Мишель Уэльбек - Расширение пространства борьбы
Марта и Мартен прожили в браке сорок три года. Поженились они в двадцать один год, значит, сейчас им по шестьдесят четыре. Они уже вышли на пенсию, или вот-вот выйдут, и готовятся перейти к образу жизни, характерному для этого возраста. Как говорится, они окончат свои дни вместе. В этих условиях они, несомненно, будут представлять собой «пару», то есть обособленную структуру, вполне самодостаточную и даже способную в некоторых второстепенных моментах нейтрализовать или вовсе сокрушить старую гориллу индивидуализма. Вот в этих-то рамках я и предлагаю поставить вопрос о том, каким смыслом следует наделять слово «любовь».
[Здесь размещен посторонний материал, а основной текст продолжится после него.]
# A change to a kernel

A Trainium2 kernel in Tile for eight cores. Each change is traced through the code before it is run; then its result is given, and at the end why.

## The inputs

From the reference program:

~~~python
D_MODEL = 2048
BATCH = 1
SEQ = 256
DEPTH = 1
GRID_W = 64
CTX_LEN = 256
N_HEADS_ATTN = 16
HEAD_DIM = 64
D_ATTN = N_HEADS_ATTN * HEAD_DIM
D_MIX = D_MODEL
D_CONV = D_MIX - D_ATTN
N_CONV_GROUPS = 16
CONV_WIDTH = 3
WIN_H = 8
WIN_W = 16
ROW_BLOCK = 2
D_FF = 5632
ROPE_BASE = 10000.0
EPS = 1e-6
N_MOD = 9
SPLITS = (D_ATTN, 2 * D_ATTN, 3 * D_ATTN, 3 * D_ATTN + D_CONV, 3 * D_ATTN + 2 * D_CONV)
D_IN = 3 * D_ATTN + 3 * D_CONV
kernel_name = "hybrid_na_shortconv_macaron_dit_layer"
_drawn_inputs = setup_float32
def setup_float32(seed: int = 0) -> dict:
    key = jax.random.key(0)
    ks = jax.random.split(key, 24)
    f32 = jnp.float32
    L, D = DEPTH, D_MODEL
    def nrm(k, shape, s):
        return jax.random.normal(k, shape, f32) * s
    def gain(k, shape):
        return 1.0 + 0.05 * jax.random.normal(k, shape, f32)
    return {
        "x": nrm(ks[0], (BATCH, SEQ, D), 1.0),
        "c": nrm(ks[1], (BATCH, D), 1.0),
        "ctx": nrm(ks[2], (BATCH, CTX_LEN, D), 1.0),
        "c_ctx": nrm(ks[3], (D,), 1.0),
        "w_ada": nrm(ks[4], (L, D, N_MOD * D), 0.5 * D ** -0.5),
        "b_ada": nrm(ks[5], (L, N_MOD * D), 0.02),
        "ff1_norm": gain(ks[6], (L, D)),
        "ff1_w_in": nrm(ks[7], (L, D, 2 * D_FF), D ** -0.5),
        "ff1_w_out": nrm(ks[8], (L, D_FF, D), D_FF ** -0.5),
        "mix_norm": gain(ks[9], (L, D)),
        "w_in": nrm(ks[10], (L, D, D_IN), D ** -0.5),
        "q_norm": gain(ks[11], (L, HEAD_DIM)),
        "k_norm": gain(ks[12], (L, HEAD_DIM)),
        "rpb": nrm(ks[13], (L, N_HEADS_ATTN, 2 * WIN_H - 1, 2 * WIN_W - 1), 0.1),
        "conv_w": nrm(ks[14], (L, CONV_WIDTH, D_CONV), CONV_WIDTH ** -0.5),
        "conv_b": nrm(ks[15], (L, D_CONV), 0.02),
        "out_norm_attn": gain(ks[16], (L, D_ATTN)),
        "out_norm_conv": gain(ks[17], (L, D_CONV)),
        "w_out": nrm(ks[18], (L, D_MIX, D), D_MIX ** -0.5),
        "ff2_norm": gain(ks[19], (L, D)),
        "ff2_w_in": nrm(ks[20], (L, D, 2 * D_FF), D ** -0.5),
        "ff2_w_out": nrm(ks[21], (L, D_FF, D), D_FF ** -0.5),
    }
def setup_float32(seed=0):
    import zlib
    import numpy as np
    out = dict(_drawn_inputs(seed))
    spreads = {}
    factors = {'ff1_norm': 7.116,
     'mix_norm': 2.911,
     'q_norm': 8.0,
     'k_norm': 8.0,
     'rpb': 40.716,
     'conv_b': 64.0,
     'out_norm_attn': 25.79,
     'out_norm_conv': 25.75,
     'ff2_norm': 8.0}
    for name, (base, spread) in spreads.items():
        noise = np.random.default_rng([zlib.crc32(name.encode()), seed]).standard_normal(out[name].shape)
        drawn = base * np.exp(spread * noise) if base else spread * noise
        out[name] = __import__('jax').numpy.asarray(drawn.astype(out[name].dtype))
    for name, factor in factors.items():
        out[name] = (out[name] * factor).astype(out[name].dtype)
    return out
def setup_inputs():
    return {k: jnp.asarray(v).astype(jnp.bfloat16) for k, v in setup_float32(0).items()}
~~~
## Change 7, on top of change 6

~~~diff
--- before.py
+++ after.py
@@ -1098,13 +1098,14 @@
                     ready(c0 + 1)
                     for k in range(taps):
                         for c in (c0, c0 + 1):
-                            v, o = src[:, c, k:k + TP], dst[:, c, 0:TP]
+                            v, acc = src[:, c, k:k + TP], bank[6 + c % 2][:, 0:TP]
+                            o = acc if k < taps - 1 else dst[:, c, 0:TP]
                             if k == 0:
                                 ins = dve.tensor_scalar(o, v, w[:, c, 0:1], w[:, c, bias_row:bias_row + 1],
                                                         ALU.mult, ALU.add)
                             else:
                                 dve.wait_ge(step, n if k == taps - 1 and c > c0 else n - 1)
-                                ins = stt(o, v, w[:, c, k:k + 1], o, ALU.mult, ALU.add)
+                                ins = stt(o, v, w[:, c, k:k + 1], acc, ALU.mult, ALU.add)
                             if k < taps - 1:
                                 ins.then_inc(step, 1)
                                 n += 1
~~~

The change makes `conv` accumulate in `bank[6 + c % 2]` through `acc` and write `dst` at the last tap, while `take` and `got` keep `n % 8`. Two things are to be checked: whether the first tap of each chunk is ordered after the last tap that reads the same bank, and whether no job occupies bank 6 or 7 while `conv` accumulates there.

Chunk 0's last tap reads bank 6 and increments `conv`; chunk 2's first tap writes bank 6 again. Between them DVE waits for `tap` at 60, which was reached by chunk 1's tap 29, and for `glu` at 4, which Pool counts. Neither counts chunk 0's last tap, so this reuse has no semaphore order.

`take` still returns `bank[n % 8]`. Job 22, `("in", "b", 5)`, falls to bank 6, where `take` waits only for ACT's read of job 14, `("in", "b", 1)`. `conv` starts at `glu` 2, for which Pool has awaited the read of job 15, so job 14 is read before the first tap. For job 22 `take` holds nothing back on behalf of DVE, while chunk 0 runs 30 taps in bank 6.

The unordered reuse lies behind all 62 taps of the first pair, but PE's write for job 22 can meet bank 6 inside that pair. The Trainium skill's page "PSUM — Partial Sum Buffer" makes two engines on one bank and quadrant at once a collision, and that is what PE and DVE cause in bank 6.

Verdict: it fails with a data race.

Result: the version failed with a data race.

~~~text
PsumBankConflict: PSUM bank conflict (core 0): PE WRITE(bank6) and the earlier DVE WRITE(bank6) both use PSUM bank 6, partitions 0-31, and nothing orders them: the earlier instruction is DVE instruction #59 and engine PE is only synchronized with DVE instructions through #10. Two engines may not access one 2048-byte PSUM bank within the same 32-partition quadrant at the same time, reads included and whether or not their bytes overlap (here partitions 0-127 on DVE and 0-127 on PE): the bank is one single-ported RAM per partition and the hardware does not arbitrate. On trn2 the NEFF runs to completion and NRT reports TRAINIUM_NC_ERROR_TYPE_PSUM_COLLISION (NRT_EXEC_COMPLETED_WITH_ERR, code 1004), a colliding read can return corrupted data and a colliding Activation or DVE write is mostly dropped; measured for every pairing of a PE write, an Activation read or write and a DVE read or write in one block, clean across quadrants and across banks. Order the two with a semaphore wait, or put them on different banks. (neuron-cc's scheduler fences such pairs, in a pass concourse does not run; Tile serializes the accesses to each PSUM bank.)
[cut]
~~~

Вначале я ввел мою мысль в строгое русло ограничений, а теперь готов сказать, что понятие любви, онтологически труднодоказуемое, тем не менее наделяется или наделялось до недавнего времени всеми атрибутами чудесной, могучей силы. Слепленное наспех, оно быстро завоевало широкую аудиторию, и даже в наше время мало найдется людей, которые категорически и вполне осознанно отказываются любить. Этот бесспорный успех призван доказать, что любовь таинственным образом отвечает некоей насущной потребности, заложенной в природе человека. Однако – вот она, разница между вдумчивым аналитиком и любителем рассказывать небылицы! – я поостерегусь высказывать даже самое робкое предположение о сути вышеозначенной потребности. Что бы там ни было, любовь существует, раз мы можем видеть ее последствия. Вот фраза, достойная Клода Бернара 5, и я непременно хочу ее ему посвятить. О блистательный ученый муж! Ведь это не случайность, что разрозненные наблюдения, казалось бы не имеющие ничего общего с первоначальной целью твоих исследований, чинно рассаживаются рядком, словно жирные перепелки, греясь в лучах твоего непререкаемого величия. Недаром же ты в 1865 году утвердил протокол экспериментов: теперь самые поразительные факты могли стать научной истиной, только если выдерживали проверку открытыми тобой законами. Приветствую тебя, великий физиолог, и решительно заявляю: я не сделаю ничего такого, что могло бы хоть на сколько-нибудь сократить время твоего владычества.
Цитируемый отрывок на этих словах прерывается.